Tuesday, 7 January 2014

How I View Sustainability

The beaver does a lot of damage. It builds dams, causes localised flooding, stops water from reaching areas it would normally flow to seasonally.

Humans are like beavers. We build these massive colonies of structures, we destroy ecologies to create new plantations of monocultures, we waste land by building housing on top of fertile soils, we pollute our waterways, we push noxious fumes into the air and make it unsafe... the list is a long one.

I've heard the viewpoint that we're different somehow from every other animal, that we have some inherent right to the land that doesn't belong to any other species. That's anthropomorphic bullshit. More and more, we're learning that we're no different from any other mammal.

If I make a mess, it's my responsibility to clean it up. Well, we as a species made a mess. and we have one thing that other animals don't appear to have: we have awareness of the fact that we screwed up. We have awareness of how badly we screwed up. And we have the ability to try to fix it.

Personally, I think it's too late to try fixing. However, it's not too late to make sure we cut down the amount we break in the future.

To that end, this is what sustainability is to me:

Sustainability is putting solar panels on my house, because then I won't have to pay as much for electricity. It also means that a minute amount less coal needs to be dug out of the ground to run the Powerplant at required levels, but that's a side-effect.
The same goes for installing LED lights in my house. For filling my house with power-saving devices. For hanging my clothes on the clothesline instead of using a dryer.

Sustainability is growing my own food, because then I won't have to pay as much for food. It also means that a chunk of land is no longer wasted on lawn. It means that the people I feed are not dependent upon commercial monocultures. It provides a place for bees and other insects to safely gather nectar without being poisoned by pesticides, and for birds to pick at insects.

Sustainability is building our structures around the house with recycled materials, because stuff that was once in a demolished house is so much cheaper than buying wood that's just been chopped down last week. And that avoids putting it in landfill, which is never a nice choice.

Sustainability is composting my food waste. Because compost is great on my garden. It's expensive to buy stuff like that. And like I said, landfill is never a good choice.

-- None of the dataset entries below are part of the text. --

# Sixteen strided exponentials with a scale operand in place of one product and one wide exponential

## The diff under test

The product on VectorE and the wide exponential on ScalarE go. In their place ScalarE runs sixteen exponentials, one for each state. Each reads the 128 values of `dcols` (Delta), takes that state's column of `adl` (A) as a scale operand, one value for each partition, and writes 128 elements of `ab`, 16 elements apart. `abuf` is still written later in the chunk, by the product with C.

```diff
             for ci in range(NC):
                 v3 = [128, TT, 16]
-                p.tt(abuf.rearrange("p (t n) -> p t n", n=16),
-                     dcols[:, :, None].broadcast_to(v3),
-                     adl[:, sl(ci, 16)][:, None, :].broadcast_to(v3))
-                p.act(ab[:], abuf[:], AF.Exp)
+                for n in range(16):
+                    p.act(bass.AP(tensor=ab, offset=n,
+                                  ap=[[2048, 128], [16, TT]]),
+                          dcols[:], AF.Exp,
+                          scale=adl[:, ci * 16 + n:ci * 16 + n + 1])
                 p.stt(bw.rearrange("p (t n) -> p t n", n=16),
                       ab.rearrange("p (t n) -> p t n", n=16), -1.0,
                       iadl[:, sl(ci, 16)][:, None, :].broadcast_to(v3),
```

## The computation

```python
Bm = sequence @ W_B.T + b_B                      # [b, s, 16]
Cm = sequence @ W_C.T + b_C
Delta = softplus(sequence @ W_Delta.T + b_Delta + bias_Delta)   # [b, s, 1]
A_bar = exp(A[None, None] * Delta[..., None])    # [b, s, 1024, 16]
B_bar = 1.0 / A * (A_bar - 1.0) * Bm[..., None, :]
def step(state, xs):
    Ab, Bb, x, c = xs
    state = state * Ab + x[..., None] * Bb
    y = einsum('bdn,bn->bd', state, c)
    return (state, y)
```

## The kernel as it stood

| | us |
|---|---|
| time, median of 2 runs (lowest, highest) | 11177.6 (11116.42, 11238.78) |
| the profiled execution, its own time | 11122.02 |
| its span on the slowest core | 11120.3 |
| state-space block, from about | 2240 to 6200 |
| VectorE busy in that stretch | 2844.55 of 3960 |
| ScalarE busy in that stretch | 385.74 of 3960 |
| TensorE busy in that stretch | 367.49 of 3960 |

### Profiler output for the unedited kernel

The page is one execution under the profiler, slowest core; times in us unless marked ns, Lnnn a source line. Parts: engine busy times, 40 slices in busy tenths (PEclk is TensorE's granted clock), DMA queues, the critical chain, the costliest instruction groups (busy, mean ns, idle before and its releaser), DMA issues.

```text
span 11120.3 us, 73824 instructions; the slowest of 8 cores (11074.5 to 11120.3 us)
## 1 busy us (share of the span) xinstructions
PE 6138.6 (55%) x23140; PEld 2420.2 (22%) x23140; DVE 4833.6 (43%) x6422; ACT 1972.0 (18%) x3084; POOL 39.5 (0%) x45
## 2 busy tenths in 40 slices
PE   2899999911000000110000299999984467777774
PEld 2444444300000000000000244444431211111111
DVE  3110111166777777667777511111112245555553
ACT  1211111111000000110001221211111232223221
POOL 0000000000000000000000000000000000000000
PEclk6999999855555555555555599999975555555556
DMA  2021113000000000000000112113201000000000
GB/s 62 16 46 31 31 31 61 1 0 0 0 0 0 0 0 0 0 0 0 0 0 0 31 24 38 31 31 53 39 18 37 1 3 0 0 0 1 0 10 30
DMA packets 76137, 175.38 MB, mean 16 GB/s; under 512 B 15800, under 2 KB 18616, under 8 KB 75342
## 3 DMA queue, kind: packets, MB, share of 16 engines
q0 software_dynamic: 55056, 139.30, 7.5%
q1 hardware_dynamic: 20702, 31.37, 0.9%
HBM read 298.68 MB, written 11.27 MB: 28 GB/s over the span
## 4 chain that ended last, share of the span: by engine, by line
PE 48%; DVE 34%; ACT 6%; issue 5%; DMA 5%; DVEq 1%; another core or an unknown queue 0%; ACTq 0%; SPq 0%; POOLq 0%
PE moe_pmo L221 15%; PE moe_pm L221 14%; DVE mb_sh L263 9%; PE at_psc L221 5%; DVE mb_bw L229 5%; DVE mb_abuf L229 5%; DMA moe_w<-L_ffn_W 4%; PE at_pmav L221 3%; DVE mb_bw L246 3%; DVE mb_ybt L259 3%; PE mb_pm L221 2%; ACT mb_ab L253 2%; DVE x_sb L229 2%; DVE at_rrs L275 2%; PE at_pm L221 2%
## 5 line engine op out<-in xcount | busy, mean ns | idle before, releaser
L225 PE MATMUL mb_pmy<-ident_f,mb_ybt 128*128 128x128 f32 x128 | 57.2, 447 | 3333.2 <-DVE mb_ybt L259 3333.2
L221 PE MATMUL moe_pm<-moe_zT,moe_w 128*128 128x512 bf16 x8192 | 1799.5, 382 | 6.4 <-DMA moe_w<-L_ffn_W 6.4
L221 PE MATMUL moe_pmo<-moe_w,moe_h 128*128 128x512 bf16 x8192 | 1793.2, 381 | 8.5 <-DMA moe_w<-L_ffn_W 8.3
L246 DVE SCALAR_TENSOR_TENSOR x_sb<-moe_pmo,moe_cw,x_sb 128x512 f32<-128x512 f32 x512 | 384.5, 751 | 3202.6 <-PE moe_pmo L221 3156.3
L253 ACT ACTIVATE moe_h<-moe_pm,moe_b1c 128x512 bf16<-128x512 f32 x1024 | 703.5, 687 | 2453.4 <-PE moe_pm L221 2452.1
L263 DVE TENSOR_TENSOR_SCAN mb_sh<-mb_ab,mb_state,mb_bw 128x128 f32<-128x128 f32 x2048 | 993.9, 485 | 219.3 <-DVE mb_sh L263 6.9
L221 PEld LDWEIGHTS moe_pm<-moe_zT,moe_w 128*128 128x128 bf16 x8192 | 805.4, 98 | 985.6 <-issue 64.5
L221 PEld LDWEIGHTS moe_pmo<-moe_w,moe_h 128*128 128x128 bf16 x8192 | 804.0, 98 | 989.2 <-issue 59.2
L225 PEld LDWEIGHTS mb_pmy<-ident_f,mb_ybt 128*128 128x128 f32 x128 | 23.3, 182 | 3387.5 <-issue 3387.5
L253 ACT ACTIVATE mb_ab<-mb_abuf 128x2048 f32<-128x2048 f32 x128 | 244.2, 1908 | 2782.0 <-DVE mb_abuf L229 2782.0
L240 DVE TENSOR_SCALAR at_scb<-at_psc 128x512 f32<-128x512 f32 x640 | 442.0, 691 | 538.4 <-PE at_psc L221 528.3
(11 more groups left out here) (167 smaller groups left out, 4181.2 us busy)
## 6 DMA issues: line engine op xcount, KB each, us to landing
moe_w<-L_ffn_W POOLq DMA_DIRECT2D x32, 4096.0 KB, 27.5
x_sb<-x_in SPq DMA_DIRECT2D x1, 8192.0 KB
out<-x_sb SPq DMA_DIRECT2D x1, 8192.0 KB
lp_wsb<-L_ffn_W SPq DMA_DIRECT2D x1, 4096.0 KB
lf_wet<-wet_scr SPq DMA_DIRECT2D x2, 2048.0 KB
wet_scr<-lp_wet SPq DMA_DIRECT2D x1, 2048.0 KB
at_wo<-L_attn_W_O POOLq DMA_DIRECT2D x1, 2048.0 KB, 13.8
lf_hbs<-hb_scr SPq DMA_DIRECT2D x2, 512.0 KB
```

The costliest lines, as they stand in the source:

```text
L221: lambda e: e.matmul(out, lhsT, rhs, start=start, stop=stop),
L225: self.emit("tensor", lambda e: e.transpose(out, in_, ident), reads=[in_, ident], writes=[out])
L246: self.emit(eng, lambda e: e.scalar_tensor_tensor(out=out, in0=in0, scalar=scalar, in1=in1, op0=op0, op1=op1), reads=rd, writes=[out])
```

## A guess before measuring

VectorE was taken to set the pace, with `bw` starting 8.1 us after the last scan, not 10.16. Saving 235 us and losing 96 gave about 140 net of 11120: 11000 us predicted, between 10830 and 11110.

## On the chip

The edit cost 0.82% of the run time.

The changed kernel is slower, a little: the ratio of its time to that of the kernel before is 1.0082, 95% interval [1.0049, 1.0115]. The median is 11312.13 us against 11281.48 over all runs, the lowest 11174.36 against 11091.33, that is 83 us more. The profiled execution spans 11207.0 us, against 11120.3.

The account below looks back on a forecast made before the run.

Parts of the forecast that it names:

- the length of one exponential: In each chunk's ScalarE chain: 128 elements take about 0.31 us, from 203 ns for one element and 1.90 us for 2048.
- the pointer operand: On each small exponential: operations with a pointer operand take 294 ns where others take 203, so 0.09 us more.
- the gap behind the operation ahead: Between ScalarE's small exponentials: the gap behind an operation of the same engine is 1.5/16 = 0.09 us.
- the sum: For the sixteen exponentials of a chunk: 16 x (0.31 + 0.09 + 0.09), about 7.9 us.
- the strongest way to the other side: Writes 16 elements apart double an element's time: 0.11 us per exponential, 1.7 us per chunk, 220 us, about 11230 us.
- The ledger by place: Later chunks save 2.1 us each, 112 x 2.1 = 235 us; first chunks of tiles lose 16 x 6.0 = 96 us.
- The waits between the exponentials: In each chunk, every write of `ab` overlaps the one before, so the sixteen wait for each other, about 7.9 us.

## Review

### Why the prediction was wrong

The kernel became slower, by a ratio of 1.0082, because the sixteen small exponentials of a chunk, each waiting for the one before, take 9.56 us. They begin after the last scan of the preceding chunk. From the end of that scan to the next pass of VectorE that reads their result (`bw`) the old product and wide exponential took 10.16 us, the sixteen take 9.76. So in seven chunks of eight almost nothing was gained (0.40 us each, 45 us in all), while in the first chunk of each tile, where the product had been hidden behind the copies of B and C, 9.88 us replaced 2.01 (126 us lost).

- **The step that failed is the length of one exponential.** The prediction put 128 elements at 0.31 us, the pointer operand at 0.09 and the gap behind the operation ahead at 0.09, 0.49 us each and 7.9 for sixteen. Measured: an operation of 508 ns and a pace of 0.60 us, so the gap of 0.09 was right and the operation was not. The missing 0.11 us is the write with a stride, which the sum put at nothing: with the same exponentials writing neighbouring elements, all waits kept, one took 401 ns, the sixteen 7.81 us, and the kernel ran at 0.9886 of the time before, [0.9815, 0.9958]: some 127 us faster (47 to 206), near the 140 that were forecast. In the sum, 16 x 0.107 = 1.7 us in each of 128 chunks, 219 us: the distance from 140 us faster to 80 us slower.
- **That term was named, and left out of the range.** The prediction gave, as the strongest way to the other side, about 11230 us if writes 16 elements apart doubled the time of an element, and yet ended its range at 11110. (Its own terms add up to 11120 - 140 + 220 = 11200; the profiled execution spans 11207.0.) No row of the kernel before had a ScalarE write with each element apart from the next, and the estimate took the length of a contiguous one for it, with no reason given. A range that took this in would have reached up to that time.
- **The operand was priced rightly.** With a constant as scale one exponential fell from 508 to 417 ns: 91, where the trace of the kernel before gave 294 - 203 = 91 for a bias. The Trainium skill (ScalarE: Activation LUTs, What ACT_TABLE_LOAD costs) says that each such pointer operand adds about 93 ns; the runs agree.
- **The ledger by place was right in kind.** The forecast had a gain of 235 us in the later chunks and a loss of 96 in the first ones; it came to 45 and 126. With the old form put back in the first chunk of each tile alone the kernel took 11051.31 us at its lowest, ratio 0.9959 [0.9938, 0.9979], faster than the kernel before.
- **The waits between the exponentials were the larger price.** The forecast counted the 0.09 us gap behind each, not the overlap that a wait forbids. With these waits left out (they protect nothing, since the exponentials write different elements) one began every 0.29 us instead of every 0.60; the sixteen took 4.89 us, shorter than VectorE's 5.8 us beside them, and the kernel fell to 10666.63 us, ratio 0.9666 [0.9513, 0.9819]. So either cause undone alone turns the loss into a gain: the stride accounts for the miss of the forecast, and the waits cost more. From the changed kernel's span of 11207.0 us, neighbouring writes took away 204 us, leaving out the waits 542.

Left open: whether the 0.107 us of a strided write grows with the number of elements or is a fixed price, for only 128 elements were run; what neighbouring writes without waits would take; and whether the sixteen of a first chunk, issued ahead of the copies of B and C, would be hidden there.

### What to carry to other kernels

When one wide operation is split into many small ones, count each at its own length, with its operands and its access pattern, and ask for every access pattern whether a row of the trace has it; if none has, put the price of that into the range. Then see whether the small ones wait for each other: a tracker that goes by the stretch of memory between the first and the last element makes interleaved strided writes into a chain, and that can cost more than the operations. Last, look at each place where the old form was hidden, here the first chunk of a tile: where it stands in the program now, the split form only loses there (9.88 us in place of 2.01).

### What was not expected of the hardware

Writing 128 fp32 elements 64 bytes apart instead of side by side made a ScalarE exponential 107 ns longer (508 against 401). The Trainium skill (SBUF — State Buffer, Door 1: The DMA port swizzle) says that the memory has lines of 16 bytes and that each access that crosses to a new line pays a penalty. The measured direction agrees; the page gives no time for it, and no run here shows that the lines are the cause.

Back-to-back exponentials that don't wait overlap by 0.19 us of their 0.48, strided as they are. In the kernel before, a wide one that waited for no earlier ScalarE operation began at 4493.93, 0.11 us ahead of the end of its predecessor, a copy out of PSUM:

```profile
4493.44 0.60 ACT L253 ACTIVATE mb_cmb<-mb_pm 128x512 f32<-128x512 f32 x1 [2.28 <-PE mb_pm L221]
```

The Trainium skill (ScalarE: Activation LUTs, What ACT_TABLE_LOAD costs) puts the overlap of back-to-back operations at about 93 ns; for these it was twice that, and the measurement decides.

Sustainability is reducing waste in the office by double-siding internal documents and using toner-save settings. It saves money and means that only half as much paper and ink get used, plus the company has more money at the end of the year with which to give us all raises.

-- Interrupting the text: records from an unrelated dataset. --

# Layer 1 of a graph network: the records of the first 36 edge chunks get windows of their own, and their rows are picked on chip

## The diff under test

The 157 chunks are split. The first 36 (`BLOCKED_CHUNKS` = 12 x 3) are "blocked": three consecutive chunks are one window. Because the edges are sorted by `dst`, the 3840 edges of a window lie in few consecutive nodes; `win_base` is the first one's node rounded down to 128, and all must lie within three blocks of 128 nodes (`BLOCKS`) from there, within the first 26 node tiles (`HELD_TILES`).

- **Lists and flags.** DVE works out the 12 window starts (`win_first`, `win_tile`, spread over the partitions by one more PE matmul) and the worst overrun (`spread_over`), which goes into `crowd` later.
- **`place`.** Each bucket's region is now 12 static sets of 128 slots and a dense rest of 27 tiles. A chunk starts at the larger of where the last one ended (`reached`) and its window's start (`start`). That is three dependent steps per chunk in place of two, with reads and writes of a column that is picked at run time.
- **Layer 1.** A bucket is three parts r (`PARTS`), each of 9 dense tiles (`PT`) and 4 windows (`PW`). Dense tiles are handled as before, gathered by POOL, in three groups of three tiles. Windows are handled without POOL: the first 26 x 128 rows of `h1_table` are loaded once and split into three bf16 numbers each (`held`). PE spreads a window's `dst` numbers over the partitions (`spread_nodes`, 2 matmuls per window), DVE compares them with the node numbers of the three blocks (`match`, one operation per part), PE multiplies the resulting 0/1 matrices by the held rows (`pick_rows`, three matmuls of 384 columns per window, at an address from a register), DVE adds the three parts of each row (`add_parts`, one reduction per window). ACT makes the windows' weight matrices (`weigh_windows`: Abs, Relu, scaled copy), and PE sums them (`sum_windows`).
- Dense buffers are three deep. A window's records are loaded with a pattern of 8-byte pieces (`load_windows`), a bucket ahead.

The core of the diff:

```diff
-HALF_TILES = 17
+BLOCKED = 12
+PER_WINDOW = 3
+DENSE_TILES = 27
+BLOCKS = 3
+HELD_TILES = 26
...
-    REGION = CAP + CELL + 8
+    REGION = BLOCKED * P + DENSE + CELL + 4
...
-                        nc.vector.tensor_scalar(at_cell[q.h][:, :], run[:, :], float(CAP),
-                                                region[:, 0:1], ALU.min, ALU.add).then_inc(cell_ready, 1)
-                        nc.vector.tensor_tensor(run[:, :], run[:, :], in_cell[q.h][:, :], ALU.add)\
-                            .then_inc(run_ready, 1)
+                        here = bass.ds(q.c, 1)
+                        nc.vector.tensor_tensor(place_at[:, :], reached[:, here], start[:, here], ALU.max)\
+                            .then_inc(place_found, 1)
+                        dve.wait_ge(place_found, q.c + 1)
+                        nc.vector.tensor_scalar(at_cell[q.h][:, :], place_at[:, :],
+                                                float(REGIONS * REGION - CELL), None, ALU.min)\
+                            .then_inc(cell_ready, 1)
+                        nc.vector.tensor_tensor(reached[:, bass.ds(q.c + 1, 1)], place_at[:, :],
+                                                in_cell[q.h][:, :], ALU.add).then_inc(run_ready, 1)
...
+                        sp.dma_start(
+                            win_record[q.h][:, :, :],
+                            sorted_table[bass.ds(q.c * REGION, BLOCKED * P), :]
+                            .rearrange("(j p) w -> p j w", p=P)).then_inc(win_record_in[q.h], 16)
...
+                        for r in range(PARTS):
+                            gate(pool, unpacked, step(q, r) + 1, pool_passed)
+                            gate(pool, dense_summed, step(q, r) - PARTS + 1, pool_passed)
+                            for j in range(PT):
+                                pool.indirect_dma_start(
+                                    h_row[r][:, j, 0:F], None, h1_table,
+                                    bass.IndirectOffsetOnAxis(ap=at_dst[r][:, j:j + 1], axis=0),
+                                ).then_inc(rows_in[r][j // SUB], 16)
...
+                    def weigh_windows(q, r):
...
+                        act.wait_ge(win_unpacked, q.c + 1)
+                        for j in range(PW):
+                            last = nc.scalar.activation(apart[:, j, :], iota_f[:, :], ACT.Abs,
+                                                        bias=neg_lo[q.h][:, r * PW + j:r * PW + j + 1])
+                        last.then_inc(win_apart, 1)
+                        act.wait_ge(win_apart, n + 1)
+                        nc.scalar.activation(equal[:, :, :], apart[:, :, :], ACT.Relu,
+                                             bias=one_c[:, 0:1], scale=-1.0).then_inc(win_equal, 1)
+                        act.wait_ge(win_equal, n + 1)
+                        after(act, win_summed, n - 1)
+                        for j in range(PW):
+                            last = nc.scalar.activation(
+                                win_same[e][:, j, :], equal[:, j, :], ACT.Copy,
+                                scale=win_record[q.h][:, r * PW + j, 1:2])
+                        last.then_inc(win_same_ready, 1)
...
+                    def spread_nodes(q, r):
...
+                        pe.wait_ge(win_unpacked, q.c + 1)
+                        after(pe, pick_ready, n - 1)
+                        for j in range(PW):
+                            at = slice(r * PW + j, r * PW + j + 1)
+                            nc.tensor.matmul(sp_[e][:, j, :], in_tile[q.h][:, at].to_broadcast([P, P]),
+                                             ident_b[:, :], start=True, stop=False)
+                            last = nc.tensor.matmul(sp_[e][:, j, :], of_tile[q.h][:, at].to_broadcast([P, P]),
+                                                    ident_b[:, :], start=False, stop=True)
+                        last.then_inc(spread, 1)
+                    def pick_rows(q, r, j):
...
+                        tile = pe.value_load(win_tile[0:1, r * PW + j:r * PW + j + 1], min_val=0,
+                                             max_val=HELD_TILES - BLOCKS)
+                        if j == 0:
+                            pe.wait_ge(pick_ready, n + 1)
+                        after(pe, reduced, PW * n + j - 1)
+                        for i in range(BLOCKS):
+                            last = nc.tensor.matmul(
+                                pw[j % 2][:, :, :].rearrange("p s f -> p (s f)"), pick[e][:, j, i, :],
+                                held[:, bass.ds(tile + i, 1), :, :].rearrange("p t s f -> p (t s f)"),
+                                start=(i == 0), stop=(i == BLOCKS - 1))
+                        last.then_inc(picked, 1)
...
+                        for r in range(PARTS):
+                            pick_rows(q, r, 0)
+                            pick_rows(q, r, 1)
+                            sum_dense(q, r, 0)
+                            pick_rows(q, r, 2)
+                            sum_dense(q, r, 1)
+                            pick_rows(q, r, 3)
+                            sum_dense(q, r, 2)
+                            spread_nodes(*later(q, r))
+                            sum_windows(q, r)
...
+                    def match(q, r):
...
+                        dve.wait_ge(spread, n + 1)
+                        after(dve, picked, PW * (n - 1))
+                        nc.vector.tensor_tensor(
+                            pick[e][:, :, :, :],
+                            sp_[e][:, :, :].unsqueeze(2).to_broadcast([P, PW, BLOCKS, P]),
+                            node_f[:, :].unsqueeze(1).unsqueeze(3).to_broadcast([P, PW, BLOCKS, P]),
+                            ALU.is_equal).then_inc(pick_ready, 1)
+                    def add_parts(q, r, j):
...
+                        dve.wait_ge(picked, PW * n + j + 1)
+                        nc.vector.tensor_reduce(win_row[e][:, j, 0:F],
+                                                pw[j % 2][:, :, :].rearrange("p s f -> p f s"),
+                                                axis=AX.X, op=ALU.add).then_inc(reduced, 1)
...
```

Sustainability (and this one will raise eyebrows) is GMOs produced to ensure that nations with high populations of food-insecure families have not only more food, but more nourishing food to go around. This means that there is less effort spent in these countries on just surviving, which frees up people's ability to increase their economic stability. More economic stability leads to more education and less need for population expansion. 

Sustainability is planting native plants to desalinate ground. Because ground that doesn't grow anything is worth about as much as you can grow on it.

Sustainability is striving for carbon negative, because global climate change is bad for business. You can't get your product to your consumer if you're blocked from them by unseasonal flooding and people recovering from their house being destroyed by a super-cyclone don't have money to spend on your gee-gaw of the month.

There are a hundreds more examples I can give, and they all come back to one point. Sustainability makes financial sense. And if we can sell it to the corporations who have the muscle to move the mountains in the way, we've got part of the battle out of the way. Money may seem like like a very base reason to do something, but money is king, and we can't dig our way out of our mess without it.